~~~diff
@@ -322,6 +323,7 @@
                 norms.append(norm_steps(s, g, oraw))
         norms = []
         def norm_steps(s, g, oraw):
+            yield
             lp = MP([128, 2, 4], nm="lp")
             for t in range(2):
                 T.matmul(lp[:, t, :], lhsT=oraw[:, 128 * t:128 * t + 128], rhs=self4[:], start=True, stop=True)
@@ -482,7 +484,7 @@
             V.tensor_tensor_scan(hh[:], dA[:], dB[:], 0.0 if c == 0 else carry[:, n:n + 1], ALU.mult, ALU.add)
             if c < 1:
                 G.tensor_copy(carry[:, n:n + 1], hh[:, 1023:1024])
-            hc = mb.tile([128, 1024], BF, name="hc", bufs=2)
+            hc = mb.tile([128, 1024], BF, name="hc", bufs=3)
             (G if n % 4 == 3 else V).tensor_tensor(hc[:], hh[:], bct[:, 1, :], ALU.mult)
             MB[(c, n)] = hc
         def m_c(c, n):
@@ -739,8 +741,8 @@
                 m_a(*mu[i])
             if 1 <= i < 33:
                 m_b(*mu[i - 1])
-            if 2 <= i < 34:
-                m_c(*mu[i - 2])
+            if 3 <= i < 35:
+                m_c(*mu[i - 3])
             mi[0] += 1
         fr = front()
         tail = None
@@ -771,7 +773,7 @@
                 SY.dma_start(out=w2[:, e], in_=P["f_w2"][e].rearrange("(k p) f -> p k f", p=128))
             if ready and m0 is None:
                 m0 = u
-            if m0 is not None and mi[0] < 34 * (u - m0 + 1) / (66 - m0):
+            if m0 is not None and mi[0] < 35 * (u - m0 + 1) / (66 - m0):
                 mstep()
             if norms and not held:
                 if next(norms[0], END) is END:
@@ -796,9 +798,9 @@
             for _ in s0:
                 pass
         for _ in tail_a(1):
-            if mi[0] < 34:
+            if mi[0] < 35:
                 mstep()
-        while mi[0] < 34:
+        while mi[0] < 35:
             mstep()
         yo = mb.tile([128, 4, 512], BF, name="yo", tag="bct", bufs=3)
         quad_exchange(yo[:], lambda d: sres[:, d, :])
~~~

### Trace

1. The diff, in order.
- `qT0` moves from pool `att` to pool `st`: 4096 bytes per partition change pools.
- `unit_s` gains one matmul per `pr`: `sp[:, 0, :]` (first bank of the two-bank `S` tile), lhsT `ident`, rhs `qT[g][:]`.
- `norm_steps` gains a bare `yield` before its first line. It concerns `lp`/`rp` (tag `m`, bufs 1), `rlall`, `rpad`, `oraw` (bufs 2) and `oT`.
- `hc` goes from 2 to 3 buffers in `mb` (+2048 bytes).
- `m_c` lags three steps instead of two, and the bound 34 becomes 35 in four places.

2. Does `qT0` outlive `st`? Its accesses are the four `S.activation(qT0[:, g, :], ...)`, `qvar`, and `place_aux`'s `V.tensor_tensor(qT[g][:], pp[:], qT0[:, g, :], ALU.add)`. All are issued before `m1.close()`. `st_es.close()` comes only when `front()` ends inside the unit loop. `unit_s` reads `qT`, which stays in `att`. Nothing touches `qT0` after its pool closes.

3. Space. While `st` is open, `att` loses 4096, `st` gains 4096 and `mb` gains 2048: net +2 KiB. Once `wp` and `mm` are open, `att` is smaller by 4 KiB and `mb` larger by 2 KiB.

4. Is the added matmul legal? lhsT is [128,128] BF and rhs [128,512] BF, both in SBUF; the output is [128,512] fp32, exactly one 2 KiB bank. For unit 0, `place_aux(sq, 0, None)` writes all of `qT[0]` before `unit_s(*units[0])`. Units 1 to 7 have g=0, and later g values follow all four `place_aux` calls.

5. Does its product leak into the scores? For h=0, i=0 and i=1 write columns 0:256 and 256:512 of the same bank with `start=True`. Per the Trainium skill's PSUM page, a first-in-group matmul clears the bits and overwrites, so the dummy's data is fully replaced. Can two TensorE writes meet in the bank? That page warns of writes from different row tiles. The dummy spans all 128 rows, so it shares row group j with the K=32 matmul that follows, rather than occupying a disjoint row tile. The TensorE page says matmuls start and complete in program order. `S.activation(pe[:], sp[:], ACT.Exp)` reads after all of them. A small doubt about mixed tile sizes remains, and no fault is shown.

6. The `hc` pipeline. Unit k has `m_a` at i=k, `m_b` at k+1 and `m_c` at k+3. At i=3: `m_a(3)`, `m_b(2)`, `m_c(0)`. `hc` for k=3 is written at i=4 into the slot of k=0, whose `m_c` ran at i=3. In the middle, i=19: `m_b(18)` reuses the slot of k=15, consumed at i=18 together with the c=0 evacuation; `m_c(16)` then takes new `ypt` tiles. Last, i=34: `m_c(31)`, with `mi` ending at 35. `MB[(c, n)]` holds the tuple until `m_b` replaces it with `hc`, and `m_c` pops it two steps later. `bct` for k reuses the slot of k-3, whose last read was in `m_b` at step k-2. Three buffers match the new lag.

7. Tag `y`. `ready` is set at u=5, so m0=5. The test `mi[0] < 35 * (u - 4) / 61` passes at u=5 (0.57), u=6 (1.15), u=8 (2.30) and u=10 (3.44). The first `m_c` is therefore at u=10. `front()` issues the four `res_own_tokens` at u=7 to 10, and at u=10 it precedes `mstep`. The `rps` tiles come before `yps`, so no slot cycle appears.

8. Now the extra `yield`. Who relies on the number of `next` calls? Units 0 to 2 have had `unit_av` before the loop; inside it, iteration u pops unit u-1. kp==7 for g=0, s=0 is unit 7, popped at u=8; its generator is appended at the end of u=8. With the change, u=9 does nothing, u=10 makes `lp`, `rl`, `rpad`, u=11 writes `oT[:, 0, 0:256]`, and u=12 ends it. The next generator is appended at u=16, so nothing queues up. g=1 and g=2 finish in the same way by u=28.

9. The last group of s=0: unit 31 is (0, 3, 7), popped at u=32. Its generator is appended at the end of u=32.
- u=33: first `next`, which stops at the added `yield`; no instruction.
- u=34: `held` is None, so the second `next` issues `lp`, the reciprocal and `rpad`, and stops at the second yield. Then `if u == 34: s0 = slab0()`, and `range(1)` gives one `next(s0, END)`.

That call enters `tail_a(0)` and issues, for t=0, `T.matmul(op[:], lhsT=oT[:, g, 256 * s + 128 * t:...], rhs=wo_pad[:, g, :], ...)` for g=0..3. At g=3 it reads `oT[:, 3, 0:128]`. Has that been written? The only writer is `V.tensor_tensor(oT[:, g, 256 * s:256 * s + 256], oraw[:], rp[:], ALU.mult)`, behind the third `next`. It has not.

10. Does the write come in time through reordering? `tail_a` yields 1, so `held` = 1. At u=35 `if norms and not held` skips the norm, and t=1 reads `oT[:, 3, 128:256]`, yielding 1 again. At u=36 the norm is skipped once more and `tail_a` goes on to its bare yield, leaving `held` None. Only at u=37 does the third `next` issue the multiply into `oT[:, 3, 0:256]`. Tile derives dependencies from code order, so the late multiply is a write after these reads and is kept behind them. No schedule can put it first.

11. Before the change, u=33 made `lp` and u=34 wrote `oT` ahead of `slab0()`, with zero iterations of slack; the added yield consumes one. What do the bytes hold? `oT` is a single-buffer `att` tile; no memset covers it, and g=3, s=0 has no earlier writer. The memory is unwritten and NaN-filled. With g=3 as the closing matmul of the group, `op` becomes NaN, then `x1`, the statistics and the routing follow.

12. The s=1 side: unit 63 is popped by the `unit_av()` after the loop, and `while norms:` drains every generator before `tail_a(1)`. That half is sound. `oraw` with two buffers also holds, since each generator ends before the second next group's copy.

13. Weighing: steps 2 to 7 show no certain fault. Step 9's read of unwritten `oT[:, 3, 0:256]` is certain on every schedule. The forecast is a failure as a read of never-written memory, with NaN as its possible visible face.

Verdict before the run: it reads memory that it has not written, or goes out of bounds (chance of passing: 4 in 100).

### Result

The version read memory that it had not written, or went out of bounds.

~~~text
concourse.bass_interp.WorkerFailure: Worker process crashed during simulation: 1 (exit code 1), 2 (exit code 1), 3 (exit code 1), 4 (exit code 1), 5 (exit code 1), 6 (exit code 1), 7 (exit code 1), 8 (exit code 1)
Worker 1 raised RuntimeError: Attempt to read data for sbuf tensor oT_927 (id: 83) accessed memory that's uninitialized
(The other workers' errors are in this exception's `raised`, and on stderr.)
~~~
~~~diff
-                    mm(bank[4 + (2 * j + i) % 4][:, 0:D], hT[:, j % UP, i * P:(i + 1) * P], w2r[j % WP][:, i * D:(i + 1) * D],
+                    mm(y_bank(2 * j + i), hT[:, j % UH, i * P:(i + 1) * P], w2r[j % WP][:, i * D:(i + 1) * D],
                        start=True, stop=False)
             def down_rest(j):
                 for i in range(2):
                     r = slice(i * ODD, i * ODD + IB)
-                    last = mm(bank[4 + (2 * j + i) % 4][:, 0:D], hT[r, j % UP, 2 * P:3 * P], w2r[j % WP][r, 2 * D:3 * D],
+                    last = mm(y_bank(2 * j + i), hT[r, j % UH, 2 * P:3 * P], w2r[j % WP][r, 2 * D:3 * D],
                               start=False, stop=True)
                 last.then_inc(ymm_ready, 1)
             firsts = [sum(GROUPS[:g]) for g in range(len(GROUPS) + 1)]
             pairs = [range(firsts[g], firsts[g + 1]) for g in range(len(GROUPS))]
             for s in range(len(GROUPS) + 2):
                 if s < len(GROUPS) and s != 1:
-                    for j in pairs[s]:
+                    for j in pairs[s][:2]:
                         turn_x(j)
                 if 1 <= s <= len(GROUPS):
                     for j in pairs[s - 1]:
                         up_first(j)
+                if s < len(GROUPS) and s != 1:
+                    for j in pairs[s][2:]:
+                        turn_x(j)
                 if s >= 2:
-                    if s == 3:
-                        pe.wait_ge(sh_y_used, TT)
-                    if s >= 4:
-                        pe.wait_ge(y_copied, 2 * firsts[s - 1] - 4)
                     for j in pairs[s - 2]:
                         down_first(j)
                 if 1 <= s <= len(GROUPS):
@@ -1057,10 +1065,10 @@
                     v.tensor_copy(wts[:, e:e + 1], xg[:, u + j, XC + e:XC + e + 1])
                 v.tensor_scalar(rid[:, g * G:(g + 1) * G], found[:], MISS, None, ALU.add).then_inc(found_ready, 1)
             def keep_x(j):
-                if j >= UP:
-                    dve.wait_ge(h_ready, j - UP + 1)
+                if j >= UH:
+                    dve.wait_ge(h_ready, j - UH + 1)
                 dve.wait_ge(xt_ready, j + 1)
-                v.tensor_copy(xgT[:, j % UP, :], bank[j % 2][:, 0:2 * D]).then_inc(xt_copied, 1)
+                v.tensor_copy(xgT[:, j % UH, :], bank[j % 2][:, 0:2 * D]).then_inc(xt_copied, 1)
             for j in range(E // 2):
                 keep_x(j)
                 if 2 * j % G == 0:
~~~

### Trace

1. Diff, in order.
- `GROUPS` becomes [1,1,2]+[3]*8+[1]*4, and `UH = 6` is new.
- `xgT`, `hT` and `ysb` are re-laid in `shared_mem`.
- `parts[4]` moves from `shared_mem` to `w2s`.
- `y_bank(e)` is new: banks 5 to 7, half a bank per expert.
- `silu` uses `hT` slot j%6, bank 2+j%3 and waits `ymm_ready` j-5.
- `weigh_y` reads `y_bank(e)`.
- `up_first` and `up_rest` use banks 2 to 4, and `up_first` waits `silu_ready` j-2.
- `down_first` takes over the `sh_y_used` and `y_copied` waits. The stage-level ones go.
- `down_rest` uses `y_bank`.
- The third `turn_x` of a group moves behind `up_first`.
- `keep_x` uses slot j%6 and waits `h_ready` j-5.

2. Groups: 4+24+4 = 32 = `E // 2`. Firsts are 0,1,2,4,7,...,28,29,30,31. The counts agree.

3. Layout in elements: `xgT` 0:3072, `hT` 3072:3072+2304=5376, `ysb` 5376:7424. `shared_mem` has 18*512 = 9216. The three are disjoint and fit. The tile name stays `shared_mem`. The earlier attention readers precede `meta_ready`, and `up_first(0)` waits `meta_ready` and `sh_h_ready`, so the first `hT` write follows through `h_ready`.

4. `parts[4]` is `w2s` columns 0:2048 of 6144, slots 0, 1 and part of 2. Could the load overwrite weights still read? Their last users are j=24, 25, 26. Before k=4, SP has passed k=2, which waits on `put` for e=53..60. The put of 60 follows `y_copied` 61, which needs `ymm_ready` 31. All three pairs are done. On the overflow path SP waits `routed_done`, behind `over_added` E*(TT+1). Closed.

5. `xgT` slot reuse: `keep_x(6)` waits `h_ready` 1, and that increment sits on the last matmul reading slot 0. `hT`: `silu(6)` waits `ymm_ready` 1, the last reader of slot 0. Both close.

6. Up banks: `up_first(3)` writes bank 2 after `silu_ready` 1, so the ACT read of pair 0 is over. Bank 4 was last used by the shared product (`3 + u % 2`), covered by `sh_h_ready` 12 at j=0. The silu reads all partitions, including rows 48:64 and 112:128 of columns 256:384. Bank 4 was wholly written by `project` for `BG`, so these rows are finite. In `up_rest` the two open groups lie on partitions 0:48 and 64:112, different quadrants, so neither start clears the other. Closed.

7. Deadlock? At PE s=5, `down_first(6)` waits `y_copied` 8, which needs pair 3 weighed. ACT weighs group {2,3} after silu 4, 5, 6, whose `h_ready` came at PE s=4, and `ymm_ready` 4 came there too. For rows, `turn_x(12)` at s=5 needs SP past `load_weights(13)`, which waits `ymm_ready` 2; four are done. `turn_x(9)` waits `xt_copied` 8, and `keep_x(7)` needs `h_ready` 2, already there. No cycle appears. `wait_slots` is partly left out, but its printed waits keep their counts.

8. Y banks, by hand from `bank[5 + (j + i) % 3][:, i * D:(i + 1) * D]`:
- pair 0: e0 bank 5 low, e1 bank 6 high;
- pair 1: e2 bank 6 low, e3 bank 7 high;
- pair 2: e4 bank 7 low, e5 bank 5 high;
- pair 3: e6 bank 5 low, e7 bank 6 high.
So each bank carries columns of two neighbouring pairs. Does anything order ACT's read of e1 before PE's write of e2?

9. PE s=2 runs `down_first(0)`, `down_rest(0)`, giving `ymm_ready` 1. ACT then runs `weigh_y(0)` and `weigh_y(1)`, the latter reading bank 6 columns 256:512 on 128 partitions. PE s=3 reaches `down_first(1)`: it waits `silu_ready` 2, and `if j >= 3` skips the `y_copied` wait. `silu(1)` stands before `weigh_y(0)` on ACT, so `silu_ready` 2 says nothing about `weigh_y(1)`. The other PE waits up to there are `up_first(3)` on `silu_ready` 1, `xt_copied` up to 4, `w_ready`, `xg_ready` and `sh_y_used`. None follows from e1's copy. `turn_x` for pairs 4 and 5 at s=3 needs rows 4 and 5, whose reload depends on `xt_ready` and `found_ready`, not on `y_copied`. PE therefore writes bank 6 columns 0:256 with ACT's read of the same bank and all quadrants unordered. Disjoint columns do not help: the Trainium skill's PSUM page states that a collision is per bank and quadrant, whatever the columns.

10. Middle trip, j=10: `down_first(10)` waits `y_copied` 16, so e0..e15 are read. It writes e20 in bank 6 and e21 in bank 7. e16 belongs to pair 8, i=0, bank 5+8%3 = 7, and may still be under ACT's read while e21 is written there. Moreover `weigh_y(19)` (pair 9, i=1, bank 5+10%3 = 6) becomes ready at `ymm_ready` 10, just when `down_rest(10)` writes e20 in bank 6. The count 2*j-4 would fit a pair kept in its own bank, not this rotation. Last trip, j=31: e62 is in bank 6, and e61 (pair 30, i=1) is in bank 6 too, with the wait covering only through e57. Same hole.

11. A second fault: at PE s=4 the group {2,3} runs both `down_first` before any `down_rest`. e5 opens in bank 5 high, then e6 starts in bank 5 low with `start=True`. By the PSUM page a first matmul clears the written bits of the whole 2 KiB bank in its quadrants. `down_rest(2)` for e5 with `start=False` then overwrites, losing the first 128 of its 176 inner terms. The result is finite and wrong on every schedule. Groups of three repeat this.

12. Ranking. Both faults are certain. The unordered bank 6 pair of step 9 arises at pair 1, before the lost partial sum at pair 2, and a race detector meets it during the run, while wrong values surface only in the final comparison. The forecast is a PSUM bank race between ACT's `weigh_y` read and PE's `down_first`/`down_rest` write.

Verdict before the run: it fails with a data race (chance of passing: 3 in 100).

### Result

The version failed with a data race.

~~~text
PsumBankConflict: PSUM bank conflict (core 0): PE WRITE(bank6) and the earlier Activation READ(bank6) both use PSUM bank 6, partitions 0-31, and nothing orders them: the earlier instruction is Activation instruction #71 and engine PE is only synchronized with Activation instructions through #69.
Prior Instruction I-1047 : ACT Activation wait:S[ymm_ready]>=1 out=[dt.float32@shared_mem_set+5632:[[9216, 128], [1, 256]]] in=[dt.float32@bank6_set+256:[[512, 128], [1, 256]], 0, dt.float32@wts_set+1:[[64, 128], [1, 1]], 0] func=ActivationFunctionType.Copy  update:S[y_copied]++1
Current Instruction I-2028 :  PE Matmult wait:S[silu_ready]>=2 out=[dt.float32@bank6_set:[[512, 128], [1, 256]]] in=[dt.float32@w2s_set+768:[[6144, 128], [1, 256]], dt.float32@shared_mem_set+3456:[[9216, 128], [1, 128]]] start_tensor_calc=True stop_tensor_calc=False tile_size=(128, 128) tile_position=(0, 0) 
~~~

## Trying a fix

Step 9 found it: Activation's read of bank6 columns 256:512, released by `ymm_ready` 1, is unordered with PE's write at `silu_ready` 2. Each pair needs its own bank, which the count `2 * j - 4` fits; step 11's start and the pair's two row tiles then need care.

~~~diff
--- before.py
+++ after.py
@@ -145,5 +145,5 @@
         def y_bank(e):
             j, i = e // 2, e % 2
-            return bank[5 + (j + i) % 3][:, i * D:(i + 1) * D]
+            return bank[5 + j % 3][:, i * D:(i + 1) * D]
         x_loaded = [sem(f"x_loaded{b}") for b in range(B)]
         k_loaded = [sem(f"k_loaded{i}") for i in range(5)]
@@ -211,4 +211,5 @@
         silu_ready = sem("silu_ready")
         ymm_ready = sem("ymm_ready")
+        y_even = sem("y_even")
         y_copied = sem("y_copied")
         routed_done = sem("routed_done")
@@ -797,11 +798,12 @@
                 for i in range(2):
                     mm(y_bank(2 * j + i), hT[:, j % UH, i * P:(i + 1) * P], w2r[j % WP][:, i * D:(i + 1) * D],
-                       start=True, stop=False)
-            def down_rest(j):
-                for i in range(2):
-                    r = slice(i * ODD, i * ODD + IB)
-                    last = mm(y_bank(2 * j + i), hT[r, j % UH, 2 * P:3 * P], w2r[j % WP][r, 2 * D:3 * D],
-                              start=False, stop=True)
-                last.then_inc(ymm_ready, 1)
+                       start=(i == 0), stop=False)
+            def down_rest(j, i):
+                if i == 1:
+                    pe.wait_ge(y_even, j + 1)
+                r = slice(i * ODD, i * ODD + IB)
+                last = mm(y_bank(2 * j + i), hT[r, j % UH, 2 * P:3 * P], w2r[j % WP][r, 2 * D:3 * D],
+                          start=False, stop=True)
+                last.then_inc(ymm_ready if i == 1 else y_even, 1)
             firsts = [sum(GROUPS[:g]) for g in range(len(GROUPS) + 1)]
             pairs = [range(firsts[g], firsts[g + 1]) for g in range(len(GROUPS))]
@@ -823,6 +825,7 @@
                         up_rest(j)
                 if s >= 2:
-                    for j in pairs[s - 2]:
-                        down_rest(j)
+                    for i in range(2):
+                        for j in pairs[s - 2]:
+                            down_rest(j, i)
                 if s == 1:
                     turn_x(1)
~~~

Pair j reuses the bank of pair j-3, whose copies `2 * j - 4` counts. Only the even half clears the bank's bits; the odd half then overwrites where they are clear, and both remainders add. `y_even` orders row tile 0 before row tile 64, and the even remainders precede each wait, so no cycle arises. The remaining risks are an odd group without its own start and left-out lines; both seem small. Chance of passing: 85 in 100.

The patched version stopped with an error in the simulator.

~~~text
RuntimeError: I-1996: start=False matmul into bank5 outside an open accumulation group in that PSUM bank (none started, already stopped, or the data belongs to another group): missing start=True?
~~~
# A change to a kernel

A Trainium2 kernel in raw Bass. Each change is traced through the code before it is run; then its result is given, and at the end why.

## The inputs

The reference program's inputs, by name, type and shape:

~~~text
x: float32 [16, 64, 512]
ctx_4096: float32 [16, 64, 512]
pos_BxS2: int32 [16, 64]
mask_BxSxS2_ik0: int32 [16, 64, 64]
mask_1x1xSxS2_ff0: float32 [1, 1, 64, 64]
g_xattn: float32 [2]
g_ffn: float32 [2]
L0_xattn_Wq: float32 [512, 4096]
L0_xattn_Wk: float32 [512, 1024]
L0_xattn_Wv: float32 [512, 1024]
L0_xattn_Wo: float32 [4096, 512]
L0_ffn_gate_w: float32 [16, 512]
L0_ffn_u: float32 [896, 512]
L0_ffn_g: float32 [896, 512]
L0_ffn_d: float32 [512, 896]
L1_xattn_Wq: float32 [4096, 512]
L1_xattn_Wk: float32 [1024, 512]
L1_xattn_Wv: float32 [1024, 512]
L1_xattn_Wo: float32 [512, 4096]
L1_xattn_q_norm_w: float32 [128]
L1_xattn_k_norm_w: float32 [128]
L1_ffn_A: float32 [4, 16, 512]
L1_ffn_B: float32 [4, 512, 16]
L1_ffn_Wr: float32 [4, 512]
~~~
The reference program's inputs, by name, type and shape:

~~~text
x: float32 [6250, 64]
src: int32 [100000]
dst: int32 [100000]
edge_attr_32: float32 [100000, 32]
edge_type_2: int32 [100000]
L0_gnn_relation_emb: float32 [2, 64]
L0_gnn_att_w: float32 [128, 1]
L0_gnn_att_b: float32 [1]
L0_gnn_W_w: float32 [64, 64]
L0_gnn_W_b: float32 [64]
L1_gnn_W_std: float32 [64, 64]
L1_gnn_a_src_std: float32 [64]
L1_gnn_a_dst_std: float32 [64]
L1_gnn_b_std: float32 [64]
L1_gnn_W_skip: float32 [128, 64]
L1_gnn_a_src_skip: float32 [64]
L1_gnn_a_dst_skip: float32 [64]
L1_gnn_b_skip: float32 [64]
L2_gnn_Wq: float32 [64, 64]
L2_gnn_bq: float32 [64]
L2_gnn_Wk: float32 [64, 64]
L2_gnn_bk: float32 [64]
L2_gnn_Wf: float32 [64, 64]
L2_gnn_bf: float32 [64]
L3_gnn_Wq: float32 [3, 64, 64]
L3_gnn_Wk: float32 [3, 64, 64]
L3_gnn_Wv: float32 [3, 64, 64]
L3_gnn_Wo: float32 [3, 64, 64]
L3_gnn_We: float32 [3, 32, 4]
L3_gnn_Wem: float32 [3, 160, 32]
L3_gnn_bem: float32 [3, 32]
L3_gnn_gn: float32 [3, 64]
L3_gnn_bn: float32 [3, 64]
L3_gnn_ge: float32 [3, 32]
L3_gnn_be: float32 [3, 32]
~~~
◇ ◇ ◇ ◇
Output the lines above between the one holding "The version read" and the one holding "concourse.bass_interp.WorkerFailure: Worker process", inclusive, with nothing before or after them.

Answer space:
The version read memory that it had not written, or went out of bounds.

~~~text
concourse.bass_interp.WorkerFailure: Worker process crashed during simulation: 1 (exit code 1), 2 (exit code 1), 3 (exit code 1), 4 (exit code 1), 5 (exit code 1), 6 (exit code 1), 7 (exit code 1), 8 (exit code 1)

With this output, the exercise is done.